Introduction of Self-Attention for Transparent Object Depth Completion: This paper is the first to incorporate a self-attention mechanism into transparent object depth completion. The self-attention mechanism enables comprehensive encoding of surface normal information and edge details, significantly enhancing the performance of depth completion tasks for transparent objects.
Global Consistency via Scale Factor-Based Refinement: We introduce a scale factor approach to refine depth completion in the scale space, improving the global consistency of the depth map. This refinement process greatly enhances the accuracy and quality of the predicted depth map.
2. Related Work
Transparent object perception has long been a challenging problem in computer vision. Early methods often relied on physical priors, such as surface shape measurement techniques based on polarization imaging. These methods reconstruct surface normals by analyzing the polarization characteristics of reflected and transmitted light from transparent objects. However, they typically require high-precision sensors and specific environmental lighting conditions. Stereo vision-based methods, like KeyPose [
6], utilize stereo cameras to predict 3D keypoints of transparent objects, avoiding explicit depth computation. Despite maintaining good generalization performance even with unseen object categories, these methods are dependent on high-quality stereo images and sensitive to feature matching accuracy.

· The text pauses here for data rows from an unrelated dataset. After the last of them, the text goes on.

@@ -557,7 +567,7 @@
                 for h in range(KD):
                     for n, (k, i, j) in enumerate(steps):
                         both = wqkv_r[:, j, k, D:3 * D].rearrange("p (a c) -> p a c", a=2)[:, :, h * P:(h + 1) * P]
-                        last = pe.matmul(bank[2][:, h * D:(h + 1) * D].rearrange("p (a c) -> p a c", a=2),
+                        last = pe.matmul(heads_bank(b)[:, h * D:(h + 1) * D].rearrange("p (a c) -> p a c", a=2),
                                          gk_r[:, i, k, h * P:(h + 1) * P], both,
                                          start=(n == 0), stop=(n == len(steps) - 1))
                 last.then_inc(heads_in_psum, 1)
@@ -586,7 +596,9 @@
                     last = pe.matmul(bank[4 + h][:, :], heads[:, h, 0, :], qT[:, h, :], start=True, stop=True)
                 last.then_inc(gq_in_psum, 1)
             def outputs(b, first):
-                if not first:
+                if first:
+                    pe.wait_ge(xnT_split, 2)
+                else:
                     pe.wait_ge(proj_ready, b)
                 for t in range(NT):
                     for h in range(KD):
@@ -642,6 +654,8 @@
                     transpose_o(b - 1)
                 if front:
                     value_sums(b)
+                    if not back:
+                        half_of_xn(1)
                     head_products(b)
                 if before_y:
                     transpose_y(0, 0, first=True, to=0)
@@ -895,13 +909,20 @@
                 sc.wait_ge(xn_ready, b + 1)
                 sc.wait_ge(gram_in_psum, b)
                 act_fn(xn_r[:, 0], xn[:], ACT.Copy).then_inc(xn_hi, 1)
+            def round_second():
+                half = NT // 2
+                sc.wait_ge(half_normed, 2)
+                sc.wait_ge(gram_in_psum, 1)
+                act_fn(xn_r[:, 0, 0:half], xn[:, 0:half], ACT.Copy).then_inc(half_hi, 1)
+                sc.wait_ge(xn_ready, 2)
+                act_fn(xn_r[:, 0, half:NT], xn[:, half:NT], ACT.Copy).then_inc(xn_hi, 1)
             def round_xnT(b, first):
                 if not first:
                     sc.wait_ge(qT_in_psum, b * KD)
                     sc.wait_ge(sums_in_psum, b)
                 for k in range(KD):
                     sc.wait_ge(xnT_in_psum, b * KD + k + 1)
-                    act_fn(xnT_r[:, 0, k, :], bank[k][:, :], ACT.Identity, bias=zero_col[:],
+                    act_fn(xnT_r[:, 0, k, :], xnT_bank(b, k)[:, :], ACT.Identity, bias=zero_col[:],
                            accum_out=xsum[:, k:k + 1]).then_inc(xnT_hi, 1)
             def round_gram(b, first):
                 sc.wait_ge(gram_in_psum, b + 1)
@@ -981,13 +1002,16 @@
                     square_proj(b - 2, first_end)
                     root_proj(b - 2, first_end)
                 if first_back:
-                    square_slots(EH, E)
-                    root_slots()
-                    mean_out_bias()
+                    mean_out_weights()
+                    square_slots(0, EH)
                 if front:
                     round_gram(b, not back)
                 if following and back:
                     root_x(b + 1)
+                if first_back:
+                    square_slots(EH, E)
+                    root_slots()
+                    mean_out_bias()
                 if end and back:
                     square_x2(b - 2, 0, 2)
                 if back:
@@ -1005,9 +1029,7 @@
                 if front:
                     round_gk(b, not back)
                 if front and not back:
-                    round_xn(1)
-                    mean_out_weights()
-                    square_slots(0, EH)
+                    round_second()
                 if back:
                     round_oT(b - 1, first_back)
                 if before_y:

With the development of deep learning, data-driven methods have gradually become mainstream. For example, ClearGrasp uses synthetic data to train a network for depth completion of transparent objects, thereby enhancing the stability of robotic grasping. The introduction of the Trans2Seg and Trans10K datasets has significantly advanced research in transparent object semantic segmentation. However, due to the difficulty of obtaining ground truth depth data for transparent regions, research on depth completion in real-world scenarios remains in its early stages. Recently, light field imaging techniques have been introduced for transparent object detection, utilizing multi-view information and angular constraints to achieve fast detection. For instance, a self-adaptive density clustering method proposed by Zhang et al. [
7] combines feature saliency and motion consistency constraints based on light field data, achieving a fivefold improvement in computational speed without sacrificing accuracy. A 2024 study from the Wuhan Textile University team proposed a depth completion method based on a dual-cross attention network, where the U-Net structure was improved with dual-cross attention modules and spectral residual blocks. This effectively reduced the semantic gap between RGB images and depth maps, enhancing the stability of depth completion. In low-light conditions, a team from MIT [
8] explored deep neural network-based methods for transparent object imaging, achieving successful reconstruction of transparent objects in near-dark environments. Additionally, the Prior Depth Anything framework [
9], developed by Zhejiang University and the University of Hong Kong, supports zero-shot depth completion, super-resolution, and repair tasks. By fusing sparse depth sensor data with geometric priors from RGB images, it has demonstrated outstanding performance across various real-world datasets.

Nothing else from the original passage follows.